Alhamdulillah, Perseroan melalui strategi bisnis FMC Telkomsel dan Data Center yang dikelola oleh NeutraDC menunjukkan kinerja finansial yang positif. Hal ini menjadi bukti nyata bagi Telkom untuk dapat mempercepat transformasi sehingga semua lini bisnis Perseroan dapat memberikan hasil optimal bagi para pemangku kepentingan.”
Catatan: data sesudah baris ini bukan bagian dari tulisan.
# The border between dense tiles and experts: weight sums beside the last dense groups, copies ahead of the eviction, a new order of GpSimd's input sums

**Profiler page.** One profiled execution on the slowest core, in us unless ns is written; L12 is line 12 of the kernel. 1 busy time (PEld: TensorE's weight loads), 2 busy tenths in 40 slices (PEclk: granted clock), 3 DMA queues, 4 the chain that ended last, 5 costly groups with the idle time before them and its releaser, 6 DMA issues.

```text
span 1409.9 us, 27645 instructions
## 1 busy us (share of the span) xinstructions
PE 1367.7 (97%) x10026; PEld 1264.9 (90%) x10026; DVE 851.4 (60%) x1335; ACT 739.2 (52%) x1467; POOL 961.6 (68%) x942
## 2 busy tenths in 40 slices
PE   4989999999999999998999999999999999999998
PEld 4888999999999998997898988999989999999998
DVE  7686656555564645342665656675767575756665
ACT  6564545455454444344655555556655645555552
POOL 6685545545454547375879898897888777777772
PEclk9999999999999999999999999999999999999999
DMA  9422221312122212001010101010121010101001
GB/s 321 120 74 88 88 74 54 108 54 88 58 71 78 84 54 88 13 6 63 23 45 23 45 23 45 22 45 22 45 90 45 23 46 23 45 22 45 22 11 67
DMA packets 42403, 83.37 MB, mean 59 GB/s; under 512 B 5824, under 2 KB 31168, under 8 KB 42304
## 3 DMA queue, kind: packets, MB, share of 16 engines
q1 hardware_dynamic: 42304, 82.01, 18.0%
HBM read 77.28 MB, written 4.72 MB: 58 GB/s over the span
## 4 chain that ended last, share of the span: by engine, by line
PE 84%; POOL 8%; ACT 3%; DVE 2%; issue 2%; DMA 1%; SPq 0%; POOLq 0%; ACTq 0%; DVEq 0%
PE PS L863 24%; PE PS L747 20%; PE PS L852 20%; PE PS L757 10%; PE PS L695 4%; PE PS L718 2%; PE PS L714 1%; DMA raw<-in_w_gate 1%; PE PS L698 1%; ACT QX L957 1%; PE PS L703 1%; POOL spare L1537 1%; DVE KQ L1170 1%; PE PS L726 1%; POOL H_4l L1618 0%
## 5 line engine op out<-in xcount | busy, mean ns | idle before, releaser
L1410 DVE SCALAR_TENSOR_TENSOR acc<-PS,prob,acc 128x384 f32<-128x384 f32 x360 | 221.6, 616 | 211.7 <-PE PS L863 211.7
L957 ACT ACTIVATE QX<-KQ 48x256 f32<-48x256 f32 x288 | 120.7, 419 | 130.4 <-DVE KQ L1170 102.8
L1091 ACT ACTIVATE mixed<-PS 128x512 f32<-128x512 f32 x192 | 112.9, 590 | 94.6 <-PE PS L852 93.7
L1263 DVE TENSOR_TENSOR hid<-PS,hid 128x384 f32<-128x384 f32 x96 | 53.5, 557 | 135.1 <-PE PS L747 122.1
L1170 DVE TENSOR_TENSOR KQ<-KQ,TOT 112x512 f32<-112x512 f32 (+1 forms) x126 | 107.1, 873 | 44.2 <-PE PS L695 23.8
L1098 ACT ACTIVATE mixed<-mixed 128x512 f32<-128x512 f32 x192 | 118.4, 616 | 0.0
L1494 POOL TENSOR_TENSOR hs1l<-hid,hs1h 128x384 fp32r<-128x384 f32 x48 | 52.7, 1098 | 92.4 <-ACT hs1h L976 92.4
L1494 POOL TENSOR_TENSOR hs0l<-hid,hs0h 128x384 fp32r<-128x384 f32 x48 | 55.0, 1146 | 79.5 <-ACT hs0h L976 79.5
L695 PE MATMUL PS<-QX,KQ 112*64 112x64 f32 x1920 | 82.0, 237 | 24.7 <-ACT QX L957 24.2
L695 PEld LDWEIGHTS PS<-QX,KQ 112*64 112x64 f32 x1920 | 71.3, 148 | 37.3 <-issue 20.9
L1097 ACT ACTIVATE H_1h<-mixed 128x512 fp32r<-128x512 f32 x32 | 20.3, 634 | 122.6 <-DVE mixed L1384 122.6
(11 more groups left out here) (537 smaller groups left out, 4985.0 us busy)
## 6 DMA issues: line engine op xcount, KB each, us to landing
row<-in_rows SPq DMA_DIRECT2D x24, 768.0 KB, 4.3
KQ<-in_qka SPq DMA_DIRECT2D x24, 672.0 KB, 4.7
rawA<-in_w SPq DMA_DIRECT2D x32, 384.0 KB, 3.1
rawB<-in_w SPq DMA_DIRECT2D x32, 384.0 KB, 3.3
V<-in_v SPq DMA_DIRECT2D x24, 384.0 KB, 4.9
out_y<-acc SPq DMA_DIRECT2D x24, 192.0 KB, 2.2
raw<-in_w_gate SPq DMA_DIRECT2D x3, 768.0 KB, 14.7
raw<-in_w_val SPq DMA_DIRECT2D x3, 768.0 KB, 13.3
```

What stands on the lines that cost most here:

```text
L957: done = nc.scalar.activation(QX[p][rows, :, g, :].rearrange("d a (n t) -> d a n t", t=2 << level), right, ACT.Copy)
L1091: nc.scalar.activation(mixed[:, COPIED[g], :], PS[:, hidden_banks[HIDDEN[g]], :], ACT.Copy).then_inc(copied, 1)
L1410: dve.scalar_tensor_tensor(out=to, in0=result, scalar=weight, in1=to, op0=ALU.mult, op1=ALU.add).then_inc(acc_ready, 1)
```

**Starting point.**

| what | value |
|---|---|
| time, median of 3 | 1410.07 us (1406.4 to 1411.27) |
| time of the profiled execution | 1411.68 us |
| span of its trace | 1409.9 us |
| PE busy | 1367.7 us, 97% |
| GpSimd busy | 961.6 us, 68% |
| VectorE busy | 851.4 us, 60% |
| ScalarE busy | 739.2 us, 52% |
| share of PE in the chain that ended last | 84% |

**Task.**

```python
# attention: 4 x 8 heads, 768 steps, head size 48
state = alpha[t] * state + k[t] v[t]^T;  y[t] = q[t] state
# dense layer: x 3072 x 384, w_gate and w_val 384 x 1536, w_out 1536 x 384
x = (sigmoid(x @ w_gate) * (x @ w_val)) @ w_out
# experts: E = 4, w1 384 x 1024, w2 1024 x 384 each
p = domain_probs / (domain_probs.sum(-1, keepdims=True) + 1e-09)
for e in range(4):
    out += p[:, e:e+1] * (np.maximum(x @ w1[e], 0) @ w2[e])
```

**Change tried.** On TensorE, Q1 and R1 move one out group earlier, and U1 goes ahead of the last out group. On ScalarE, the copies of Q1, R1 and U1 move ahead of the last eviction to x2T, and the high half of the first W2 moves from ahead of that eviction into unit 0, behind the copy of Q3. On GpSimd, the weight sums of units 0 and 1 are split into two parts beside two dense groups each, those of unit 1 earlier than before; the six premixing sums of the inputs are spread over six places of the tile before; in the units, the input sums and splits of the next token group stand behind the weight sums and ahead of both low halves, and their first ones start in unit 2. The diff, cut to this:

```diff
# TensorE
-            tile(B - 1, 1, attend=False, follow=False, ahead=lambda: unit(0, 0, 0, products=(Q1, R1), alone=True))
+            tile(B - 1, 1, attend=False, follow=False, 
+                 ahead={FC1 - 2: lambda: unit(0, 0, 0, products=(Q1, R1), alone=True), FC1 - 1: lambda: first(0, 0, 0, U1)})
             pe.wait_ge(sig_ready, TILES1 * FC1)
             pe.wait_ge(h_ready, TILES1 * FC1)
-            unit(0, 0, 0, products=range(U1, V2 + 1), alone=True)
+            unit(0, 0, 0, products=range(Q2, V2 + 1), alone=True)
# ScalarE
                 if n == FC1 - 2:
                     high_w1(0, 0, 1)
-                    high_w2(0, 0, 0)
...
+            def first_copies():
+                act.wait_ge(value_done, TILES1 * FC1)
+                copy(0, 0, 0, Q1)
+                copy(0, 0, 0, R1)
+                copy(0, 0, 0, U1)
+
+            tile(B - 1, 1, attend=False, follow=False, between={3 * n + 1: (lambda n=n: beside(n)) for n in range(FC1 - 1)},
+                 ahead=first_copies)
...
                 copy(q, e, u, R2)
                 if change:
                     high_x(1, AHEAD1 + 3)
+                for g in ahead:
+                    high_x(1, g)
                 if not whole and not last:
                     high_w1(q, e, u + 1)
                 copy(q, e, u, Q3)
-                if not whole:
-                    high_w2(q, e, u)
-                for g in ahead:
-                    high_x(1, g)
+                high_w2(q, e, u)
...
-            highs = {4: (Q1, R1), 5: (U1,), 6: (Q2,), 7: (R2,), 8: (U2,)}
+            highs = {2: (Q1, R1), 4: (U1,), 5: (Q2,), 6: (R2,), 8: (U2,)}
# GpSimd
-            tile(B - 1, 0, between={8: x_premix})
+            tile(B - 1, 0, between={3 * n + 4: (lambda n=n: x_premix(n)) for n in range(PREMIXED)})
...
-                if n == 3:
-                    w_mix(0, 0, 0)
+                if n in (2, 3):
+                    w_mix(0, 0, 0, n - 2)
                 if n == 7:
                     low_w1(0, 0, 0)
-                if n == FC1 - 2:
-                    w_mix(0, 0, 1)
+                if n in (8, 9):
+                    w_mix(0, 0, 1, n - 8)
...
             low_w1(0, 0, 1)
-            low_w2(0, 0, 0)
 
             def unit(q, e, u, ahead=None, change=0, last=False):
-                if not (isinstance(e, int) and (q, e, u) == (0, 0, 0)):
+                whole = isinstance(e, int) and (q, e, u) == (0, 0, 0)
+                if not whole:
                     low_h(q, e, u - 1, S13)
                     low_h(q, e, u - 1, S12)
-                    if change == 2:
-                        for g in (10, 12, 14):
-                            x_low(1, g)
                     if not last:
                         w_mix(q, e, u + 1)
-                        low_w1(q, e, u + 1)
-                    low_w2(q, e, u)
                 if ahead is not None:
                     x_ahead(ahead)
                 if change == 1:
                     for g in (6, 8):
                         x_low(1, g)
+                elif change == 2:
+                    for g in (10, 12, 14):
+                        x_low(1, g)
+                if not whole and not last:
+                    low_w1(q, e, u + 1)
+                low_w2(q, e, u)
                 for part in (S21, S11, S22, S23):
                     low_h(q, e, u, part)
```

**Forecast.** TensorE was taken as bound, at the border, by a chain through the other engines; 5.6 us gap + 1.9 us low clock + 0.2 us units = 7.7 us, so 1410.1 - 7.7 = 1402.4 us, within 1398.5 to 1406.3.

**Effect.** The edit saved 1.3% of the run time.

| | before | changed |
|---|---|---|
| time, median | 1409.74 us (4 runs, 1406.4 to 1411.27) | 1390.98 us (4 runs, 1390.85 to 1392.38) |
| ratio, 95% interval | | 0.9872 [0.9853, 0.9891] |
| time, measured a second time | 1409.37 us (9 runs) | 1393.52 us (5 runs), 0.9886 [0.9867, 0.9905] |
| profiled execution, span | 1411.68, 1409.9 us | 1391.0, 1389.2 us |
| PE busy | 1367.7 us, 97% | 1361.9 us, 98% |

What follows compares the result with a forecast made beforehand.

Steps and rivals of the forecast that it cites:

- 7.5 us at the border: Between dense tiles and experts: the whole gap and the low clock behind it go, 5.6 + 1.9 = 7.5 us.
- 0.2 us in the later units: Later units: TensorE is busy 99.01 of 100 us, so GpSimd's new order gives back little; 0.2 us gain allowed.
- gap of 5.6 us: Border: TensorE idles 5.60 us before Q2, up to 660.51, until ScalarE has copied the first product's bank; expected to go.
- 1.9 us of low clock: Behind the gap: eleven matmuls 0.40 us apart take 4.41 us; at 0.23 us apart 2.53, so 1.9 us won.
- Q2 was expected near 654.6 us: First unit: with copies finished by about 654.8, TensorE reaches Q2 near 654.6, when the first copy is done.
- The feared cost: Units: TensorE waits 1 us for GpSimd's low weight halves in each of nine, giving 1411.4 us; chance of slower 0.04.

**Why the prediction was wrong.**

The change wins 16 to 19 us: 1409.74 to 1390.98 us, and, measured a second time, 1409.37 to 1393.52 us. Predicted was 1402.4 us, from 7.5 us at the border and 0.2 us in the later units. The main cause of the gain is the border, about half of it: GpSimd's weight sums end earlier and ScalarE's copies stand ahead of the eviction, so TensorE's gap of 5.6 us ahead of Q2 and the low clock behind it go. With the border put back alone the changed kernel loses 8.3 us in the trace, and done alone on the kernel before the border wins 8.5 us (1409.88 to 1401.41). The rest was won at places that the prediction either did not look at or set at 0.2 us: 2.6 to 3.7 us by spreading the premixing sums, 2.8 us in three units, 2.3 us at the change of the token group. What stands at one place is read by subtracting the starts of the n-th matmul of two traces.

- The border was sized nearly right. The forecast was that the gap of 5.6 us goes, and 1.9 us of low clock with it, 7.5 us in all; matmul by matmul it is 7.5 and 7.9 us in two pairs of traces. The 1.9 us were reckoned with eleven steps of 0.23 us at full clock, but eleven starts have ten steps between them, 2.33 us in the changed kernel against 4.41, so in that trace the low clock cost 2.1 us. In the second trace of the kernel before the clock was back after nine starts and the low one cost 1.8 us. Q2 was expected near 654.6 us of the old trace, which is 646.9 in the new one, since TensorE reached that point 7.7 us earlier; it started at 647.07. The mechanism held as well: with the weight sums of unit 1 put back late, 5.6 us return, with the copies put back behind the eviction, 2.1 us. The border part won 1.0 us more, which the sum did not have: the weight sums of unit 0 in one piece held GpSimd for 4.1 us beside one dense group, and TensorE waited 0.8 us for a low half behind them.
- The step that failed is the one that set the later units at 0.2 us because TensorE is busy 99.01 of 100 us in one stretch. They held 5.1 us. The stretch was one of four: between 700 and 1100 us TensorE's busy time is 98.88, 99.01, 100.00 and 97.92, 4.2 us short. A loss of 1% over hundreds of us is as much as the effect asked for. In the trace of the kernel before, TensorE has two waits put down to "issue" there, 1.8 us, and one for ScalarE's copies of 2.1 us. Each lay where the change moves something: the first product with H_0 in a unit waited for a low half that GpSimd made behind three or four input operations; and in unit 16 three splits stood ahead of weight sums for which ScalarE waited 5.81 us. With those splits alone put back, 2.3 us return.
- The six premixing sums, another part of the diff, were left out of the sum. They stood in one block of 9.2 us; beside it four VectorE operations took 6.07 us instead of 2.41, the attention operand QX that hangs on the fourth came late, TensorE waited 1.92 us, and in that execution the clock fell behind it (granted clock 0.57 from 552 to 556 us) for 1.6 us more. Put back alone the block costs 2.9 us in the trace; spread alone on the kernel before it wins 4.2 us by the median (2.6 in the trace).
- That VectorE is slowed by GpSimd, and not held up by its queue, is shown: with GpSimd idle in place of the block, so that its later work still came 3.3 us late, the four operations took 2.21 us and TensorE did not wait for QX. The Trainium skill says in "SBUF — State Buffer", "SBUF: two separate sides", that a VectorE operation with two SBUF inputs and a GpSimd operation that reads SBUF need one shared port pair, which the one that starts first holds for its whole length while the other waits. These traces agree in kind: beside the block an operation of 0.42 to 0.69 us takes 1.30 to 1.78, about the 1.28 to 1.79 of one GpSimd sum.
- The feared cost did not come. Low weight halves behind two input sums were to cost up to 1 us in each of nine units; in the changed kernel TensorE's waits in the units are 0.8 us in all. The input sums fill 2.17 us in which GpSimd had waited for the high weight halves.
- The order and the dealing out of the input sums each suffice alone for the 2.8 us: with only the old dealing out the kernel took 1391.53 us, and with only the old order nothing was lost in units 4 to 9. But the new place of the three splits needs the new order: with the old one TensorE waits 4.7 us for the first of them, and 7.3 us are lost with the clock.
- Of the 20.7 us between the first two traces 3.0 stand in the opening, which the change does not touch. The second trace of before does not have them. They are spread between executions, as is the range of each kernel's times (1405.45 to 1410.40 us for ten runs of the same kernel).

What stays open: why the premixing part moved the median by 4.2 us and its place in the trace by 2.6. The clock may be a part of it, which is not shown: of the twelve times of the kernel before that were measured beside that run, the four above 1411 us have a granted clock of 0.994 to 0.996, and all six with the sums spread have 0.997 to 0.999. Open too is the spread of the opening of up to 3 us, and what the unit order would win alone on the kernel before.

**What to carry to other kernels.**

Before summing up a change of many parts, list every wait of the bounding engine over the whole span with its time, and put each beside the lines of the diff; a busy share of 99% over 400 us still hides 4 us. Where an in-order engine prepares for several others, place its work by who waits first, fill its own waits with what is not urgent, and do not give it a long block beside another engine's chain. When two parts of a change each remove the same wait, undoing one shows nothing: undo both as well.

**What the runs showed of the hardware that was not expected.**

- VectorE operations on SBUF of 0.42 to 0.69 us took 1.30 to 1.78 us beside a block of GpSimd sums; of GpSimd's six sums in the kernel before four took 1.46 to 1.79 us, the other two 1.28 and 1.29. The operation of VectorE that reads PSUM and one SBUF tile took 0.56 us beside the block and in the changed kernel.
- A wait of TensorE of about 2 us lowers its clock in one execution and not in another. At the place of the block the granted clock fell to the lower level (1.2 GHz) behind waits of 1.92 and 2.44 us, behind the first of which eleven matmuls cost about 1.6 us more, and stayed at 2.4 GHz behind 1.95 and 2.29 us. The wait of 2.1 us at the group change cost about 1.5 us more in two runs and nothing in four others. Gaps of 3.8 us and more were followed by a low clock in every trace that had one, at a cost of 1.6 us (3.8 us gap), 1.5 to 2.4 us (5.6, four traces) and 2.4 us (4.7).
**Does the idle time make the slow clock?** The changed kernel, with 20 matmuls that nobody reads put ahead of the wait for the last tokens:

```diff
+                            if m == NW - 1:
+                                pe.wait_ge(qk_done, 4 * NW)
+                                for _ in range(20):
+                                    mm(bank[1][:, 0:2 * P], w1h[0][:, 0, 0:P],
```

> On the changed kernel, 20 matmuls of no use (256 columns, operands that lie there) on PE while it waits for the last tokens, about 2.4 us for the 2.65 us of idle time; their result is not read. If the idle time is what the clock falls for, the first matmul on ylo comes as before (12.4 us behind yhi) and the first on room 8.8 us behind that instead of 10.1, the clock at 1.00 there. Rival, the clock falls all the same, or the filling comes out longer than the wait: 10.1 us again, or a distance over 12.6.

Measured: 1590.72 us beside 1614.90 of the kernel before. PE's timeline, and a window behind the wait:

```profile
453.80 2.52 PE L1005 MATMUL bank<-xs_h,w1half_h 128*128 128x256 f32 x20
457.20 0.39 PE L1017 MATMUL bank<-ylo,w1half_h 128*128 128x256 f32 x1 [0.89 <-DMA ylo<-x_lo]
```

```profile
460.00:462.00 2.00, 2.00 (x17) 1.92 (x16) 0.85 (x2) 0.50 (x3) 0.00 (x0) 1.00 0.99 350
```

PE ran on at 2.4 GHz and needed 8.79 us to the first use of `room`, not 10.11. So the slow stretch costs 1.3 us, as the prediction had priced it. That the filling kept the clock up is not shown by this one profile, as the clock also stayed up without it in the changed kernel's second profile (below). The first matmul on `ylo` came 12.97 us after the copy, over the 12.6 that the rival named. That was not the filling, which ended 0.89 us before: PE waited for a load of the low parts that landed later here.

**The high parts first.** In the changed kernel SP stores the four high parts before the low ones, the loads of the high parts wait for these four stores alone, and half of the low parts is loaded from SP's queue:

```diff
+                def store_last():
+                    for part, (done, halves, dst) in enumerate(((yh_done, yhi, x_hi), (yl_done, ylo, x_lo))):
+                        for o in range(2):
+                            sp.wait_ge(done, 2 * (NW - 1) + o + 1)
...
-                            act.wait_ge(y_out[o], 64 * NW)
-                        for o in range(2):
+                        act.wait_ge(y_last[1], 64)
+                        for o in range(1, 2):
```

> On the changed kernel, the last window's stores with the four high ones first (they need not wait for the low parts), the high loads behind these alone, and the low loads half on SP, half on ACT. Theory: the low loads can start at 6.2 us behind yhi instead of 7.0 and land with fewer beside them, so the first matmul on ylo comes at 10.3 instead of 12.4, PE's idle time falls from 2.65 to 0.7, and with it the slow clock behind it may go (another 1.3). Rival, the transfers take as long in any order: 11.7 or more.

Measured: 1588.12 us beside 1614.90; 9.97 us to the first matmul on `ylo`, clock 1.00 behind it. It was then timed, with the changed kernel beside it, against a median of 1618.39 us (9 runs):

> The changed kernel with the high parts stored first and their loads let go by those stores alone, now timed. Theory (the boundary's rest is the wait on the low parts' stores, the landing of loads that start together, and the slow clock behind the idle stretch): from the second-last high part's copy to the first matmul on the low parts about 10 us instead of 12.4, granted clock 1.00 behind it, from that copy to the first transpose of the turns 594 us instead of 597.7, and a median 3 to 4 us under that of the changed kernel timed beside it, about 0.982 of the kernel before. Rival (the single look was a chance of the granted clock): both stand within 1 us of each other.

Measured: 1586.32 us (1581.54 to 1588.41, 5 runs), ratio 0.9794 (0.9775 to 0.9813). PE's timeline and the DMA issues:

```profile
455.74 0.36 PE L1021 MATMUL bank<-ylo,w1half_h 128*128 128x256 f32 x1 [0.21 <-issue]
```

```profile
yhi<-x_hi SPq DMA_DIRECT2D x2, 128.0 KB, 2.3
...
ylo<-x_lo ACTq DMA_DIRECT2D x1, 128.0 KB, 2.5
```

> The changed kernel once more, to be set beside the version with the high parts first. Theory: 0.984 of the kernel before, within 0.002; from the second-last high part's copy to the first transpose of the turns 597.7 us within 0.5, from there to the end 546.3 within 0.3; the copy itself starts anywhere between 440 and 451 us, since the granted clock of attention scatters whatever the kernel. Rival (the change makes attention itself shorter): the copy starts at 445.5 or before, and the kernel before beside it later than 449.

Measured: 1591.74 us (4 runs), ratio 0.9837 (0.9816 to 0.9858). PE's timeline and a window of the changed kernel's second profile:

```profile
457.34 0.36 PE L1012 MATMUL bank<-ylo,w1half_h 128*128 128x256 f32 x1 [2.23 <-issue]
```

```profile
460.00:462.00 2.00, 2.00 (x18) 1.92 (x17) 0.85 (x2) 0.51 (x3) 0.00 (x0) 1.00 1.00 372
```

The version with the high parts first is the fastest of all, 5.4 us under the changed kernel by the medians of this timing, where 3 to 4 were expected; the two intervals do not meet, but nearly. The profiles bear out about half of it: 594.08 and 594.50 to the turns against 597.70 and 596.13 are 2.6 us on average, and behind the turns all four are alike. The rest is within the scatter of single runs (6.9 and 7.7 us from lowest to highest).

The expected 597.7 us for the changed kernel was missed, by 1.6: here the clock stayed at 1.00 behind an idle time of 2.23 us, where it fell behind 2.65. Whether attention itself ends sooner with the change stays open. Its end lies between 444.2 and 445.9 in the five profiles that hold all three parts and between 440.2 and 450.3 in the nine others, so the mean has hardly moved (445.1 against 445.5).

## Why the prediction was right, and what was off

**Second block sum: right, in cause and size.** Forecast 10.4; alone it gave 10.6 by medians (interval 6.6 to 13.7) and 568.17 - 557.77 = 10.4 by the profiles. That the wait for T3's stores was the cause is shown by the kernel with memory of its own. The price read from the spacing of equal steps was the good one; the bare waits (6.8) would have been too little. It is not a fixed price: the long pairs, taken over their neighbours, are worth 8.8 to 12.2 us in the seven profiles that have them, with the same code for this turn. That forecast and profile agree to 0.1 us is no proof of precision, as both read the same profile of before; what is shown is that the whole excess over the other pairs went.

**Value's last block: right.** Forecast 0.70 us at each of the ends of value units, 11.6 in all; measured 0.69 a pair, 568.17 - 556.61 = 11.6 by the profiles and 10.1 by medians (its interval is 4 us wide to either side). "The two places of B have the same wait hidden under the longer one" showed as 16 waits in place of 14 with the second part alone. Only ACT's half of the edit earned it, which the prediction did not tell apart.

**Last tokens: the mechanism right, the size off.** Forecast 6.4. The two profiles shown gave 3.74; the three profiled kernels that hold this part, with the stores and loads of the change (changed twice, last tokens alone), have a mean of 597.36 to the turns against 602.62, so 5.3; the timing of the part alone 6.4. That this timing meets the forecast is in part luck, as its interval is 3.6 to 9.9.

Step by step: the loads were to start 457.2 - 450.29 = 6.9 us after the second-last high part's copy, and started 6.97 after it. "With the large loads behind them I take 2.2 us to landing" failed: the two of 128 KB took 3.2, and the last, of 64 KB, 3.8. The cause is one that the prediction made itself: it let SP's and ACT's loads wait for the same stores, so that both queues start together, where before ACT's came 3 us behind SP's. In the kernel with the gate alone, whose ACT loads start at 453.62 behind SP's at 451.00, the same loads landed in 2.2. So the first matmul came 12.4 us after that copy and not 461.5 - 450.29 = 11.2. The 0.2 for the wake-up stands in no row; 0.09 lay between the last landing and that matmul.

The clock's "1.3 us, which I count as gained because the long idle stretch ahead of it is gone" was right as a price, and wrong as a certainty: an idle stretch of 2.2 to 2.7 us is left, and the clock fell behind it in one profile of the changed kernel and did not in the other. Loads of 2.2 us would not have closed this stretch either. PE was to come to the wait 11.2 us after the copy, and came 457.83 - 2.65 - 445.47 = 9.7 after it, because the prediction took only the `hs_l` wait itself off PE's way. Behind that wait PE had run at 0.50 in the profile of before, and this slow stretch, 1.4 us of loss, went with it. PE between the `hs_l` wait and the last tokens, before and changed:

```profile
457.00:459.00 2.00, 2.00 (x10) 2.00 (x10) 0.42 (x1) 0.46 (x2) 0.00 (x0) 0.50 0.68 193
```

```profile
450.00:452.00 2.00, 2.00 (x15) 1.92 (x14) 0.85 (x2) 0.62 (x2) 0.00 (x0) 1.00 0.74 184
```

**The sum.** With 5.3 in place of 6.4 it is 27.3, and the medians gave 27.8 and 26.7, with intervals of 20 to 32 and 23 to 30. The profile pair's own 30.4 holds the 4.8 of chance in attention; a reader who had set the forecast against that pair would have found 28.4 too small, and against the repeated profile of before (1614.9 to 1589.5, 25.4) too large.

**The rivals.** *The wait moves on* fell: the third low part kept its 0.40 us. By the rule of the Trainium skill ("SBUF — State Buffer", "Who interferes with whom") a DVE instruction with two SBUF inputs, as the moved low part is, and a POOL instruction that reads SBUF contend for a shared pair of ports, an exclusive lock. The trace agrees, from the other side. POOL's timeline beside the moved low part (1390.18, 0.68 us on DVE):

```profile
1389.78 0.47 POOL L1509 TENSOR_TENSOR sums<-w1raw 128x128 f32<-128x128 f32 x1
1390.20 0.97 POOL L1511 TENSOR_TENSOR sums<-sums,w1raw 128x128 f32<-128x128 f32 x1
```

Pada segmen Mobile, Telkomsel selaku anak usaha Telkom membukukan pendapatan positif Rp57,17 triliun yang didukung oleh pendapatan dari Digital Business sebesar Rp39,54 triliun atau tumbuh 4,9% YoY.
Telkomsel masih mempertahankan posisi sebagai pemimpin pasar pada bisnis broadband dengan total 159,9 juta pelanggan mobile atau tumbuh 4,3% YoY dan 10,6 juta pelanggan IndiHome atau tumbuh double digit 10,9% YoY.
Demi memperkuat konektivitas dan kualitas layanan, saat ini Telkomsel memiliki 265.904 Base Transceiver Station (BTS), yang terdiri dari 216.378 BTS 4G dan 716 BTS 5G. Lalu lintas data juga mengalami peningkatan cukup baik sebesar 11,7% YoY menjadi 9.753.659 TB.
Pada Juni 2024, Telkomsel telah menyelesaikan aksi korporasi jual dan sewa beli kembali (sales and lease back agreement) dengan PT Dhost Telekomunikasi Nusantara untuk 850 infrastruktur indoor (in Building Services Sites) dan penyewaan kembali sebanyak 689 indoor infrastructure dengan nilai transaksi sebesar Rp865 miliar. Aksi korporasi ini sejalan dengan strategi transformasi perusahaan dan tren industri telekomunikasi.